Looks like this only happens when using http as a connection method (which results in signed chunked uploads) in connection to uploading binary files like images. In our Integration-Tests and unit-tests we're using text files for testing. The Integration-Tests use https as a connection method with few exceptions.

That's why this issue was not caught during the refactorings I made for 3.7.3. I'll look into a solution.

[jonasholtkamp]

I'm having the same error with HTTP, however I'm uploading a plaintext JSON file. File size is ~3.5k, using a pretty vanilla container instance.

[afranken]

@jonasholtkamp @2mars I released 3.8.0 earlier today which should fix the problems in most cases. Only the combination http / sync / sha256 does not work, at least with the AWS v2 SDK for Java.

[jonasholtkamp]

Upgraded to 3.8.0, everything works like it did in 3.7.2, thank you.

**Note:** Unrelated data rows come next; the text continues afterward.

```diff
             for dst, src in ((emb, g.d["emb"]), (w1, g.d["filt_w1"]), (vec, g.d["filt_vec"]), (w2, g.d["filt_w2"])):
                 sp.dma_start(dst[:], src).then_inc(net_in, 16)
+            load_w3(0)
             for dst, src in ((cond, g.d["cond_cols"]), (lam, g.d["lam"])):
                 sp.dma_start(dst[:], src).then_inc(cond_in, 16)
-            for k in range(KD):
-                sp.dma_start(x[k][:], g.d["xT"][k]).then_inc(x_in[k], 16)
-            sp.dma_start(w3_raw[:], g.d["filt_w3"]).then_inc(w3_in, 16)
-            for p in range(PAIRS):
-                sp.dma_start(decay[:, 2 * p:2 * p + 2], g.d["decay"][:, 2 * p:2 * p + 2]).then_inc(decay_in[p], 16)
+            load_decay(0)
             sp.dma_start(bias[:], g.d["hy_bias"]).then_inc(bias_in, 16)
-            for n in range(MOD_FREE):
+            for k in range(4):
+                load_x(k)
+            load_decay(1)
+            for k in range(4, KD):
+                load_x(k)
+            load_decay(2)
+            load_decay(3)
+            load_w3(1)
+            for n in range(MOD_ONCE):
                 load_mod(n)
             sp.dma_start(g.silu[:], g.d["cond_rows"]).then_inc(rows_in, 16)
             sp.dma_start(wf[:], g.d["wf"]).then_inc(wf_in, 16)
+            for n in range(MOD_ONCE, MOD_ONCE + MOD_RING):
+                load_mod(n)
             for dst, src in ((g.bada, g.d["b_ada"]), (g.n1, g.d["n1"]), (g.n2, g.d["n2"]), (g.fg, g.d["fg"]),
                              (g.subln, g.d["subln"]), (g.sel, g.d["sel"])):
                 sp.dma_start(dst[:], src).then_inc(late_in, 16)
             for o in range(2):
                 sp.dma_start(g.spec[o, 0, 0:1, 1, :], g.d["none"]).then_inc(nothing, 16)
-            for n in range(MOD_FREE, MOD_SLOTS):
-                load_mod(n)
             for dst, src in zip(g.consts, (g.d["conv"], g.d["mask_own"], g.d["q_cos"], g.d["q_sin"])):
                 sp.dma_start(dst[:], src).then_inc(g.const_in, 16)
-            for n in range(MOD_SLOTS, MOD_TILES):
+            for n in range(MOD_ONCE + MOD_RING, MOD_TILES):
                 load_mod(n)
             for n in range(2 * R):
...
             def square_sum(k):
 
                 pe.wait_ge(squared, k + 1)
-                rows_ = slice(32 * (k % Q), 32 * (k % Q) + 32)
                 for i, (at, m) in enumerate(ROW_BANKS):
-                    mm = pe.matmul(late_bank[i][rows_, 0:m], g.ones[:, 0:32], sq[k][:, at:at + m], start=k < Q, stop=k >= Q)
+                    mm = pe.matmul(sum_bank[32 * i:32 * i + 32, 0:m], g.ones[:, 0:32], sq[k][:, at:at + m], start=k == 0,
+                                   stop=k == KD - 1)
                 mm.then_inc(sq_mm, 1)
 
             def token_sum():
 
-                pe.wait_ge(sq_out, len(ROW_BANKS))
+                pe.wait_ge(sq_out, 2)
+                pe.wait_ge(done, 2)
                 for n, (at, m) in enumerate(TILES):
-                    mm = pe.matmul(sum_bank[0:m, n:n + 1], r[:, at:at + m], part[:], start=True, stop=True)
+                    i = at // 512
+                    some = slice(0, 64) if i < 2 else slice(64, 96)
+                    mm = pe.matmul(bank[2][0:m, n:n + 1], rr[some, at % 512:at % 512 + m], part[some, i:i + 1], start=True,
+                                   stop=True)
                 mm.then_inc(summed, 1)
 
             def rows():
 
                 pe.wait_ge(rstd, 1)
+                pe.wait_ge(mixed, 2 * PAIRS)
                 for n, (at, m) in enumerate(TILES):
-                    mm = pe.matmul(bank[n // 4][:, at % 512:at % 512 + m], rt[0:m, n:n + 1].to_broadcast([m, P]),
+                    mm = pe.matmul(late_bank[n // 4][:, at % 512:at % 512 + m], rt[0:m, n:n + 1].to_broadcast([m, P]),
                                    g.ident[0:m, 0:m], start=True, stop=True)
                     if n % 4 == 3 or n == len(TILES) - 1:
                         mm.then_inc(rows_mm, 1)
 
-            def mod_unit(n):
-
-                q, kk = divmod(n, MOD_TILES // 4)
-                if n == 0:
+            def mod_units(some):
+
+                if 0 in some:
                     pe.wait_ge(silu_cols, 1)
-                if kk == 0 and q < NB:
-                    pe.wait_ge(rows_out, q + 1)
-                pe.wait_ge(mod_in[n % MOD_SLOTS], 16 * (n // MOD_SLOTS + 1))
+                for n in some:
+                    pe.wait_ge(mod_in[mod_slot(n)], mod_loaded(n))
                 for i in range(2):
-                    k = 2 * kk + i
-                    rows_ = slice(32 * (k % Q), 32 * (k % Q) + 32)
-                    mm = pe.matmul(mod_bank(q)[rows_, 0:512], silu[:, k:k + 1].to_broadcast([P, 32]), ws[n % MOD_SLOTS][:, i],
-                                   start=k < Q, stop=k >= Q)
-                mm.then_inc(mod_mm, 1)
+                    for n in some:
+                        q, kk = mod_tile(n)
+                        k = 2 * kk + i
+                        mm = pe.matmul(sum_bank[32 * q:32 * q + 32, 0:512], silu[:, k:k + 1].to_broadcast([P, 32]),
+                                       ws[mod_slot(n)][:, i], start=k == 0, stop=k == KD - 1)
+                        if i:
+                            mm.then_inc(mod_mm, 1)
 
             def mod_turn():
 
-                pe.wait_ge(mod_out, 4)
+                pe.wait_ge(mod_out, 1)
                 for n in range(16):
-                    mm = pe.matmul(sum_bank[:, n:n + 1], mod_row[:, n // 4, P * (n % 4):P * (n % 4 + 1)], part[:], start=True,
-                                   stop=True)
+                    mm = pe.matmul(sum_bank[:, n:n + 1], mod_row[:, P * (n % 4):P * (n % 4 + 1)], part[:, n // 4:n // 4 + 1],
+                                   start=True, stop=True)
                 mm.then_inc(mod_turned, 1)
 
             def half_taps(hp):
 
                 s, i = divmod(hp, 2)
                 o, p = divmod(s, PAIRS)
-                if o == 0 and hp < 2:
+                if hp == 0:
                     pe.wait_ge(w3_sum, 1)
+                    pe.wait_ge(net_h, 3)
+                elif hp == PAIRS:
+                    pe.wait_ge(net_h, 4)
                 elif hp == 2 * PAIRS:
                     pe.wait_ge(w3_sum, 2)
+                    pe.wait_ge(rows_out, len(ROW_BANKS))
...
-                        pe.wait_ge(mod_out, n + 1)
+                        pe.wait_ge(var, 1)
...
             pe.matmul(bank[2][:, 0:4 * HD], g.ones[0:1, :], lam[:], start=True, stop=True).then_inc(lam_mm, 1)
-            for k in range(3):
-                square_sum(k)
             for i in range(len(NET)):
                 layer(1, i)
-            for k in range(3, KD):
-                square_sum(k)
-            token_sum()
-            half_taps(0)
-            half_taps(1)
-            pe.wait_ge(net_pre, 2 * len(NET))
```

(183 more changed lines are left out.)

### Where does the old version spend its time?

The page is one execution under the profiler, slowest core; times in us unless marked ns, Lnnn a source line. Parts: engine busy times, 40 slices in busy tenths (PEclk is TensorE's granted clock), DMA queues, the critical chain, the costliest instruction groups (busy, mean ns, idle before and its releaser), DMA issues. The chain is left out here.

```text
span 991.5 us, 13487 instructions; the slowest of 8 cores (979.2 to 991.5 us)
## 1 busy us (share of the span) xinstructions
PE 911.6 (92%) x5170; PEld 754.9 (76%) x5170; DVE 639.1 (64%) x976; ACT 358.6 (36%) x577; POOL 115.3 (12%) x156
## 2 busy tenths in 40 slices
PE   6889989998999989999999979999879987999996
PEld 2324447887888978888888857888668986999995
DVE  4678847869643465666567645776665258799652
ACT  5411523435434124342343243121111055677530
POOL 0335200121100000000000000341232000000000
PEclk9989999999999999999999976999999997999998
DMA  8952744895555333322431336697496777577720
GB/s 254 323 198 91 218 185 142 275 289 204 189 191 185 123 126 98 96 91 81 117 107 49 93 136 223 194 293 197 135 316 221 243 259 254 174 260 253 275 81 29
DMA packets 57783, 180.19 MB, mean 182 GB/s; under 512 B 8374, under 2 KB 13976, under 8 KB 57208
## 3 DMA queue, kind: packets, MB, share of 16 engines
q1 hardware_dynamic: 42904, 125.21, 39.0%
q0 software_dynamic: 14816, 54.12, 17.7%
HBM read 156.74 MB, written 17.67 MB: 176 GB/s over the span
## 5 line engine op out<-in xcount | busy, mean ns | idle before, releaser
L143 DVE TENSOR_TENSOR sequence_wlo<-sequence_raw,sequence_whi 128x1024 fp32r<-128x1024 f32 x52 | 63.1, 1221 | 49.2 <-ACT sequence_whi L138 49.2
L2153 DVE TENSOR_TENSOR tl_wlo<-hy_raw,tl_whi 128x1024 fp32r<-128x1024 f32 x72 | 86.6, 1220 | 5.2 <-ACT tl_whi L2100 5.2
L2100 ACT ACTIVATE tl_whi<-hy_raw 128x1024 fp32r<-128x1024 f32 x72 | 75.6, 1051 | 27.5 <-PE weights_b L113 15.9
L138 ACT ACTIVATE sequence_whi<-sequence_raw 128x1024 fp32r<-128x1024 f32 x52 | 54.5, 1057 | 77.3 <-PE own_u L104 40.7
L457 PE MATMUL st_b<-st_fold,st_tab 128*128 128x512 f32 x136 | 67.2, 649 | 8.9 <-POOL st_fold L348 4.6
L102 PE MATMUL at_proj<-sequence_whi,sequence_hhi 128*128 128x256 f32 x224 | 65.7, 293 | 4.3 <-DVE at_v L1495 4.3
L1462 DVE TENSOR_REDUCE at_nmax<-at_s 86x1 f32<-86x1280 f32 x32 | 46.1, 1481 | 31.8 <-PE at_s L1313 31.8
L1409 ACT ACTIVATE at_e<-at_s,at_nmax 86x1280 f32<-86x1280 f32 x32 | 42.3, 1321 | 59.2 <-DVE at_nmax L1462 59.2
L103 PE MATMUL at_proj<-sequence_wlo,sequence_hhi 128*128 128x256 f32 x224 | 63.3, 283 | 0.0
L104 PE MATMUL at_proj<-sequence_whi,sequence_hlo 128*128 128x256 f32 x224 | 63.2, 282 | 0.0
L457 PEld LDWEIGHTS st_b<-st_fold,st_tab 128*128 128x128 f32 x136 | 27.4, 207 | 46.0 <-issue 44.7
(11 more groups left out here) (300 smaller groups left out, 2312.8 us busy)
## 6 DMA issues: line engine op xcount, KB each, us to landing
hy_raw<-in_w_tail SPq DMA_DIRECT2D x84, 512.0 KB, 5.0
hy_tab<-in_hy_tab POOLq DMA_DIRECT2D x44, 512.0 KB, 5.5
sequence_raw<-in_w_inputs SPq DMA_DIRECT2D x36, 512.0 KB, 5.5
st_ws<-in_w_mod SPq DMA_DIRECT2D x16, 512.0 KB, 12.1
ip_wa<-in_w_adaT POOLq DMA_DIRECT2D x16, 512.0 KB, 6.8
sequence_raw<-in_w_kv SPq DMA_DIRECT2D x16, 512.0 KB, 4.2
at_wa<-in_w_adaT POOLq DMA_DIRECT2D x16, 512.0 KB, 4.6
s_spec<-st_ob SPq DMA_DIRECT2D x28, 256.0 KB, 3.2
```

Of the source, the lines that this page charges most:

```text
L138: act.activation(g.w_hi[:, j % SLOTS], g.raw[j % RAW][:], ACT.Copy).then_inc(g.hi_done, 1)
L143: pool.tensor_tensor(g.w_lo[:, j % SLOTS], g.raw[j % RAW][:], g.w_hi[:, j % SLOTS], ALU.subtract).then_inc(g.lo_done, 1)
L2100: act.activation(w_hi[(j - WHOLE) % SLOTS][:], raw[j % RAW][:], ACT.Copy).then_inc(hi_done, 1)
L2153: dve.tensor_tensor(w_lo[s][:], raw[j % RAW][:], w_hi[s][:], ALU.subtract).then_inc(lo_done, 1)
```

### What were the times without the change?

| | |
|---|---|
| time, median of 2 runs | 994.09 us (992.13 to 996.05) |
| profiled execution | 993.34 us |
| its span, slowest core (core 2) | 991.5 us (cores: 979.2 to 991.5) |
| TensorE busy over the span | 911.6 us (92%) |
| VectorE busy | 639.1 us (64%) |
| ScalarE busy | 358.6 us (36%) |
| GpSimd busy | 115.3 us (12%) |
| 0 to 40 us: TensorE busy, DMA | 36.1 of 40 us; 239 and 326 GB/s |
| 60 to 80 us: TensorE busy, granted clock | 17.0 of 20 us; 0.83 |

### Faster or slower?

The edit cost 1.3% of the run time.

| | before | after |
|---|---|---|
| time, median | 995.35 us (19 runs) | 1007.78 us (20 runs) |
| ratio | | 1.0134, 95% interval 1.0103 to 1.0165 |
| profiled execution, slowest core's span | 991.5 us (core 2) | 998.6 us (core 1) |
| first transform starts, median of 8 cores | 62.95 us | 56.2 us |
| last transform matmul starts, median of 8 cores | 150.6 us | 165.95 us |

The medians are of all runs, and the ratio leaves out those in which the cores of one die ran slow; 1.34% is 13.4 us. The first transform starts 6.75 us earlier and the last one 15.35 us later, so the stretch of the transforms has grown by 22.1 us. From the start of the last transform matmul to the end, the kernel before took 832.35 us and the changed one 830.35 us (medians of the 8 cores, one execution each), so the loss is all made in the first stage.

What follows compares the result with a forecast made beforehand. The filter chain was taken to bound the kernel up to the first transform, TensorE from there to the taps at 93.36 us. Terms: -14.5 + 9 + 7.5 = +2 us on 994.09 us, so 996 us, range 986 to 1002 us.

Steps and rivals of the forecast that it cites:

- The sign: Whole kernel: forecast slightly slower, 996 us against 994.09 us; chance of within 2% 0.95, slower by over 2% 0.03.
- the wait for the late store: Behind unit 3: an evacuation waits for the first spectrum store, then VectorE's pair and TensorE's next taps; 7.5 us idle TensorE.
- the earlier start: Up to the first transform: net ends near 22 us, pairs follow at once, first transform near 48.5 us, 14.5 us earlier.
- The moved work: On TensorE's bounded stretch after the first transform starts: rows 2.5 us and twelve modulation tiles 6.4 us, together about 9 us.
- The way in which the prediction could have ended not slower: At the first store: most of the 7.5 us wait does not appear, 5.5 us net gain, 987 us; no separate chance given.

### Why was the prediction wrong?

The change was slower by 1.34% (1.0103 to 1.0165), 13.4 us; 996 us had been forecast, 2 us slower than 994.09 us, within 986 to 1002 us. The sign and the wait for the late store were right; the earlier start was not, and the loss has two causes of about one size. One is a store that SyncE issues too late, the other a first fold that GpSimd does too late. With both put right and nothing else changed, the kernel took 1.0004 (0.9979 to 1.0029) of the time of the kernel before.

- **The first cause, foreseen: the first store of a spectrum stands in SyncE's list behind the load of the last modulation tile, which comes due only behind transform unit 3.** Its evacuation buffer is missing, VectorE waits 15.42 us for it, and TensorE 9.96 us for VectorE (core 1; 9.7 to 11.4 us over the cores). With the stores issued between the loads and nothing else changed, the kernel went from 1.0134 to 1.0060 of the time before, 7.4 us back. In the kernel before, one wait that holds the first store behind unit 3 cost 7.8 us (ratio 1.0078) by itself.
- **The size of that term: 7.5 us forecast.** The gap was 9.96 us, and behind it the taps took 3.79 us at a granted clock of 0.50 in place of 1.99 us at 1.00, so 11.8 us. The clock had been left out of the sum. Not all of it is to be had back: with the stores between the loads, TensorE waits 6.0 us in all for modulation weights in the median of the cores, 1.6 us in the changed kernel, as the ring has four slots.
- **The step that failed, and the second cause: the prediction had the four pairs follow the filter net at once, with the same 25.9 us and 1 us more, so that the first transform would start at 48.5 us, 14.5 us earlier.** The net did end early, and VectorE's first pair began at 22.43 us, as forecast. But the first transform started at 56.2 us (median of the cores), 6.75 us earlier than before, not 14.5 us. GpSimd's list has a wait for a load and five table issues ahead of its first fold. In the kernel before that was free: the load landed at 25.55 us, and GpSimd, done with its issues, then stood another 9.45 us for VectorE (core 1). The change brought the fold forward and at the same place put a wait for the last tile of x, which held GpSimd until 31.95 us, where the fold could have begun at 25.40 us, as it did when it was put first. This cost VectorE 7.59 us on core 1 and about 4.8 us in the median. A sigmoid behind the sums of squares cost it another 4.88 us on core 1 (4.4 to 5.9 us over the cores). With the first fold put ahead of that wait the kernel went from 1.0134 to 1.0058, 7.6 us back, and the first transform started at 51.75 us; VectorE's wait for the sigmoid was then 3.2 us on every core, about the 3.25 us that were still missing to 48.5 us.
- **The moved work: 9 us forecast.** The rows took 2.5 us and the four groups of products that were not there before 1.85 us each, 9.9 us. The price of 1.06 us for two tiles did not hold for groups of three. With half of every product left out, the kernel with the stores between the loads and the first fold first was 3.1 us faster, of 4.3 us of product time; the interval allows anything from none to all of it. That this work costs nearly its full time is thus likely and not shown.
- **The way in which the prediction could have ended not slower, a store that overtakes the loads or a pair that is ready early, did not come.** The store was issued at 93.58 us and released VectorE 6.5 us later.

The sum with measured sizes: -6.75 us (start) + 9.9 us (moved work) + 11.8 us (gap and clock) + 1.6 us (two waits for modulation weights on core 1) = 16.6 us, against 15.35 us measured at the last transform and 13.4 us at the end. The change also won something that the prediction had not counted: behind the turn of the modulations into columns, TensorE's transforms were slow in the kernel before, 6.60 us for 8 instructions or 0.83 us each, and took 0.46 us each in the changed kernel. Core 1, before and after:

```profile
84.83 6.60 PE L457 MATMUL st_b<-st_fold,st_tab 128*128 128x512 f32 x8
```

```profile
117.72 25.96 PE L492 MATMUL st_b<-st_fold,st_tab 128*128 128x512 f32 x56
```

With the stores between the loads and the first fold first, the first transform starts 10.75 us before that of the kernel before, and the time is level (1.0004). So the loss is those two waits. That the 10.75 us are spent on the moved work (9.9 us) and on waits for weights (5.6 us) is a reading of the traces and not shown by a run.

One extra question, might be a little offtopic: How does one set up the HTTPS client with S3Mock? The README mentions port 9191. If I shoot HTTPS request against that port, I get these errors:

software.amazon.awssdk.core.exception.SdkClientException: Unable to execute HTTP request: PKIX path building failed: sun.security.provider.certpath.SunCertPathBuilderException: unable to find valid certification path to requested target

I suppose I need to trust a certificate first? Do I need to generate, self-sign and install one with the mock? Some guidance would be appreciated.

[afranken]

@jonasholtkamp S3Mock bring its own, non-compliant SSL certificate. The HttpClient used by the AWS SDK can be configured to ignore that. The integration-test module contains setups for a number of HttpClients, for example: https://github.com/adobe/S3Mock/blob/main/integration-tests/src/test/kotlin/com/adobe/testing/s3mock/its/S3TestBase.kt#L156

If you run S3Mock in Docker, you could bring your own, valid SSL certificate, see #281

I'll see if I can add something to the README.md about using SSL in a later release.